START Source material

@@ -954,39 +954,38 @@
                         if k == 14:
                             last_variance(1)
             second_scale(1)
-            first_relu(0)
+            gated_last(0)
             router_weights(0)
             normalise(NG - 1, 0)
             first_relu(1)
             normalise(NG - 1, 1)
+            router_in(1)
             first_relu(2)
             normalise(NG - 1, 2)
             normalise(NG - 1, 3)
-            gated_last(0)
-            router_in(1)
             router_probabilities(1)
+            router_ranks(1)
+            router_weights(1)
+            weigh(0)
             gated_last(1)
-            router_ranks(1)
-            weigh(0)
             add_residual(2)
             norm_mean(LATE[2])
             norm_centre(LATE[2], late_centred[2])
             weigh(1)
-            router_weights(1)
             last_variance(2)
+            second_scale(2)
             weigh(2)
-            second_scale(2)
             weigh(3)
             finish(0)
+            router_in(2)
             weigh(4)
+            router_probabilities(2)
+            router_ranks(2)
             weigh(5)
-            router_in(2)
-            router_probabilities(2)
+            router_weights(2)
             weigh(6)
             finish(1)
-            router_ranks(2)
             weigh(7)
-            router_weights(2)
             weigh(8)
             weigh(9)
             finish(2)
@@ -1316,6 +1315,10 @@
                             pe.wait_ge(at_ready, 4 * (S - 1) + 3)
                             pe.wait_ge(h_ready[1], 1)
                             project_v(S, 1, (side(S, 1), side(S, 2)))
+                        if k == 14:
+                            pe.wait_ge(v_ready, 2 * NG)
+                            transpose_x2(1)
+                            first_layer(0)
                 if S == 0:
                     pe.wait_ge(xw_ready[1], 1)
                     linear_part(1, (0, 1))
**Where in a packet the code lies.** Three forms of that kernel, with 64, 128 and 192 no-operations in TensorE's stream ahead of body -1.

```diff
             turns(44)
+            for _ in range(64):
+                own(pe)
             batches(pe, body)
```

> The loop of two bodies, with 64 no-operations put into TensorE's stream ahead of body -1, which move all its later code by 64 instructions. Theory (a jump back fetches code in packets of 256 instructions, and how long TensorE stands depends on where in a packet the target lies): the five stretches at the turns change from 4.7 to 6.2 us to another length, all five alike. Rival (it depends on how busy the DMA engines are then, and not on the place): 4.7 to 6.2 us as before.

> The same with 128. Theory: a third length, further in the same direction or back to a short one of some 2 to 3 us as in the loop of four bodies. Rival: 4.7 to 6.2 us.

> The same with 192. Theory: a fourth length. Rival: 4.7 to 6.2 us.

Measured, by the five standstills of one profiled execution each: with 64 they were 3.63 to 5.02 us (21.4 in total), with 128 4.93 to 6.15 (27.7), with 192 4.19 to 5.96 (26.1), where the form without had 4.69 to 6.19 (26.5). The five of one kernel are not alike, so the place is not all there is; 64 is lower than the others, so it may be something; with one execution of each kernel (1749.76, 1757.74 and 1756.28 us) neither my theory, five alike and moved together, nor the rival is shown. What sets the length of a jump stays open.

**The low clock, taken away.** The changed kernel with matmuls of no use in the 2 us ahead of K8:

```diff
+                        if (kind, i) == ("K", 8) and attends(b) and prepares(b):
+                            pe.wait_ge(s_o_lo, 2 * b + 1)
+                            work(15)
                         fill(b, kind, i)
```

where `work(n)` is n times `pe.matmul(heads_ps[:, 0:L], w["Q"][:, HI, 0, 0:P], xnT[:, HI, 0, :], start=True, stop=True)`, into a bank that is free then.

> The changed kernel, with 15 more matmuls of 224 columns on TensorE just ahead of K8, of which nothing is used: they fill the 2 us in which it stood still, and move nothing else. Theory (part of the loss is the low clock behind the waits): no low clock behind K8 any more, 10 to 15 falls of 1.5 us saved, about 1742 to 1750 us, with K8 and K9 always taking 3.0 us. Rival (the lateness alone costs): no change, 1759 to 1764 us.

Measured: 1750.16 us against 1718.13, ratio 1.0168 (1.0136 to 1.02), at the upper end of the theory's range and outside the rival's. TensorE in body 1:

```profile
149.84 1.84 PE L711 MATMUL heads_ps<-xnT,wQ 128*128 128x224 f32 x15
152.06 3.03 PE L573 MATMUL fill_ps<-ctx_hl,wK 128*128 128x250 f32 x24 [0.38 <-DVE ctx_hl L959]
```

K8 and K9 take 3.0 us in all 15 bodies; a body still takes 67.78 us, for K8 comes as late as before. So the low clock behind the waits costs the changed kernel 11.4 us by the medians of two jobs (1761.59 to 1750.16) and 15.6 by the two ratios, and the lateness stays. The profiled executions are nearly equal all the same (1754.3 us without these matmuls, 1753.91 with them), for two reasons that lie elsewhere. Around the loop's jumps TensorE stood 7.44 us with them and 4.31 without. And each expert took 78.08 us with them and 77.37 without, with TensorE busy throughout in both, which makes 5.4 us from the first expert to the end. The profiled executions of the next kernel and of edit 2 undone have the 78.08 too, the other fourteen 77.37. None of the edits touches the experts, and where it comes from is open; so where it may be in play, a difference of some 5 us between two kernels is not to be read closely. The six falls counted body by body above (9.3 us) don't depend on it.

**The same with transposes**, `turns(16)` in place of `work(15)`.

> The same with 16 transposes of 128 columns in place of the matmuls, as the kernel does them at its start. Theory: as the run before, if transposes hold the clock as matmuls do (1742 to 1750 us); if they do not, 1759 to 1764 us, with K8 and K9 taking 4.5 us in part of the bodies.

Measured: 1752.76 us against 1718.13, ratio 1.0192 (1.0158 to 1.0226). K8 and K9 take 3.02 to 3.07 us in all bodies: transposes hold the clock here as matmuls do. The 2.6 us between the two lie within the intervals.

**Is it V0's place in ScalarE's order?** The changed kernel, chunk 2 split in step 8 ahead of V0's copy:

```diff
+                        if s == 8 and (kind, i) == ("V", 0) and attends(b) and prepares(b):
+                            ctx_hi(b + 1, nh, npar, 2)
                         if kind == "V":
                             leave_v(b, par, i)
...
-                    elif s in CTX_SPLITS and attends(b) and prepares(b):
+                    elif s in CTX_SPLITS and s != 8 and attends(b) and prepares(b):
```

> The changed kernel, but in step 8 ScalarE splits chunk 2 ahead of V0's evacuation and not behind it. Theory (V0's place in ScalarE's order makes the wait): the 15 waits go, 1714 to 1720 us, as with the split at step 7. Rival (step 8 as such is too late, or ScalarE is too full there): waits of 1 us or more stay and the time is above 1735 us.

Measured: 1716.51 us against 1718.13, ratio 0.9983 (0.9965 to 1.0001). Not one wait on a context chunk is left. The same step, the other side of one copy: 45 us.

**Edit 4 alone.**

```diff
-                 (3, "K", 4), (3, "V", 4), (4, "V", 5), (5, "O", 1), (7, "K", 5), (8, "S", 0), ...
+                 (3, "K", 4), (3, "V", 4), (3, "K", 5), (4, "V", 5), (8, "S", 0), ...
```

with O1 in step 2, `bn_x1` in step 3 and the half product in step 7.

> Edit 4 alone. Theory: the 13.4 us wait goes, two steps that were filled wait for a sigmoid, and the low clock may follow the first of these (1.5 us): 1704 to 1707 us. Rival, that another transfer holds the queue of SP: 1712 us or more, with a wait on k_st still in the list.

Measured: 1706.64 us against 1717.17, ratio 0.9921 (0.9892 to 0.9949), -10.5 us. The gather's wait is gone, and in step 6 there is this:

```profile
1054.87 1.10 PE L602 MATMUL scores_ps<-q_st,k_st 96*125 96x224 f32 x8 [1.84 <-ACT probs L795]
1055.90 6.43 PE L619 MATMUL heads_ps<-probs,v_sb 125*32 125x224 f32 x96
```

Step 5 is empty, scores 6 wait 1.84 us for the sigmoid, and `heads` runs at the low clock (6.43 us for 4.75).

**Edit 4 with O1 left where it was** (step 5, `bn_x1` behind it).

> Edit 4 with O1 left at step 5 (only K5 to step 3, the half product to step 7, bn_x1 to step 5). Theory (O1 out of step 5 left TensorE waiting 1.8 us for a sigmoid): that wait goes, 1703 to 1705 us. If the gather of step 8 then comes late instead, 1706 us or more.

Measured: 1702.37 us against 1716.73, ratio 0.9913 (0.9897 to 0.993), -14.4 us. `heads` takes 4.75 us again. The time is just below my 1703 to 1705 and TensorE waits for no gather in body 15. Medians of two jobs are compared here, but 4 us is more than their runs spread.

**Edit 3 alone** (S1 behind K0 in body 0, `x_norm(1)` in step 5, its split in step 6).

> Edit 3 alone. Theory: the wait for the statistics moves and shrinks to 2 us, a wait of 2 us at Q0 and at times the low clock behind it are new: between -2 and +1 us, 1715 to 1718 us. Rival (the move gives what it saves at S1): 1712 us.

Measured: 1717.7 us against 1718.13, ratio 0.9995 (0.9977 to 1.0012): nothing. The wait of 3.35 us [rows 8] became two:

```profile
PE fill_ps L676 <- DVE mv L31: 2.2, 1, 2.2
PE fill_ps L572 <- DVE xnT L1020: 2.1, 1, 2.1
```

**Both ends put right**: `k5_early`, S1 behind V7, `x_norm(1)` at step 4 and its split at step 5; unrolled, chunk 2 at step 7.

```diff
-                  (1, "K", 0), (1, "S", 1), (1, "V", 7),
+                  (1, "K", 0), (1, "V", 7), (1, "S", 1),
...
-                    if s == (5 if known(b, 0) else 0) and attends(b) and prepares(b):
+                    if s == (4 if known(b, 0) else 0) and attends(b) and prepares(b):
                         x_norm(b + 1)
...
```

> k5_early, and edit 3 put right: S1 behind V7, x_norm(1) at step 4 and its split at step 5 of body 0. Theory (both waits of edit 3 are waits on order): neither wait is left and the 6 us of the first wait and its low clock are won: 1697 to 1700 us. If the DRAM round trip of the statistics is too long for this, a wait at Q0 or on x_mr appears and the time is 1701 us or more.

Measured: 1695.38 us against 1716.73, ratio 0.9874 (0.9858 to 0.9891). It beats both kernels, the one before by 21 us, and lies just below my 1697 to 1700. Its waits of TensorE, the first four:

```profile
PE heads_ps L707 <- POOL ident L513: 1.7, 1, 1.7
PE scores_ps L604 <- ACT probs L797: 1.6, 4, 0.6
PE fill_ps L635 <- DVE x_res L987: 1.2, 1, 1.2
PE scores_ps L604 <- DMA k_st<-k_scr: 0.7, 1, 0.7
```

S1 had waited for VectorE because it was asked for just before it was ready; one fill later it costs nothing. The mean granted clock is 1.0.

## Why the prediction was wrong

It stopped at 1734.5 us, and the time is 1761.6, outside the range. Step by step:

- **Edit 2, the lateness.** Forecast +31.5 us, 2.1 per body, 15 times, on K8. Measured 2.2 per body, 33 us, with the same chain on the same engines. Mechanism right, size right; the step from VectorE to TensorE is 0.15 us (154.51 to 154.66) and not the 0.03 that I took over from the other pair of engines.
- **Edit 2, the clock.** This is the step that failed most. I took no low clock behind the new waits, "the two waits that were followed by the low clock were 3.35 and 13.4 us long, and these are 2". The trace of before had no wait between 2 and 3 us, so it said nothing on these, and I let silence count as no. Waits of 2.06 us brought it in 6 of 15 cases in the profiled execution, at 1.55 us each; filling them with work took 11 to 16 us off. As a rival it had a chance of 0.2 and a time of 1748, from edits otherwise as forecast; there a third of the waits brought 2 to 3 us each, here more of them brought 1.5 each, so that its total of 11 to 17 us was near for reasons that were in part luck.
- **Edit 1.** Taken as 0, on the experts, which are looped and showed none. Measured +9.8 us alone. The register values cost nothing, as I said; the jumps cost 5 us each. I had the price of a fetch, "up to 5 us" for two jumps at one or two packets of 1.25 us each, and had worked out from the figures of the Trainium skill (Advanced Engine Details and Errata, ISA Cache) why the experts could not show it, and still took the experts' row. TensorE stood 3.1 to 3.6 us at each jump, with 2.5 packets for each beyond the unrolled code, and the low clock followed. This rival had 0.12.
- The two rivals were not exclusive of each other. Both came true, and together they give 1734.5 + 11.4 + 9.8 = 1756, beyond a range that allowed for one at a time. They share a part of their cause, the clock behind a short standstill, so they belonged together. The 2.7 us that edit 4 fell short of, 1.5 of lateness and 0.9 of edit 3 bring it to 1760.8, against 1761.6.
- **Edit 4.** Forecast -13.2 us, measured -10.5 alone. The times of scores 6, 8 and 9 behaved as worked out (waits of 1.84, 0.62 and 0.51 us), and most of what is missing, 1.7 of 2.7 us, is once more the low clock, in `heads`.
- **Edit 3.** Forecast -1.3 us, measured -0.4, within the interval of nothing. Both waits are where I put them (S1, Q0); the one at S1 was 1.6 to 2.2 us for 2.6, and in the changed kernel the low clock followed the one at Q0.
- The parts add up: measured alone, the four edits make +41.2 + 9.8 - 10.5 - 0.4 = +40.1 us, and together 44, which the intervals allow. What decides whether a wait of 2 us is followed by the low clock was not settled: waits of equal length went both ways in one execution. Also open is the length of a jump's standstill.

END Source material

> Exercise aim: Of the records above, copy each line that includes "product".

> Result of the exercise:
with O1 in step 2, `bn_x1` in step 3 and the half product in step 7.
> Edit 4 with O1 left at step 5 (only K5 to step 3, the half product to step 7, bn_x1 to step 5). Theory (O1 out of step 5 left TensorE waiting 1.8 us for a sigmoid): that wait goes, 1703 to 1705 us. If the gather of step 8 then comes late instead, 1706 us or more.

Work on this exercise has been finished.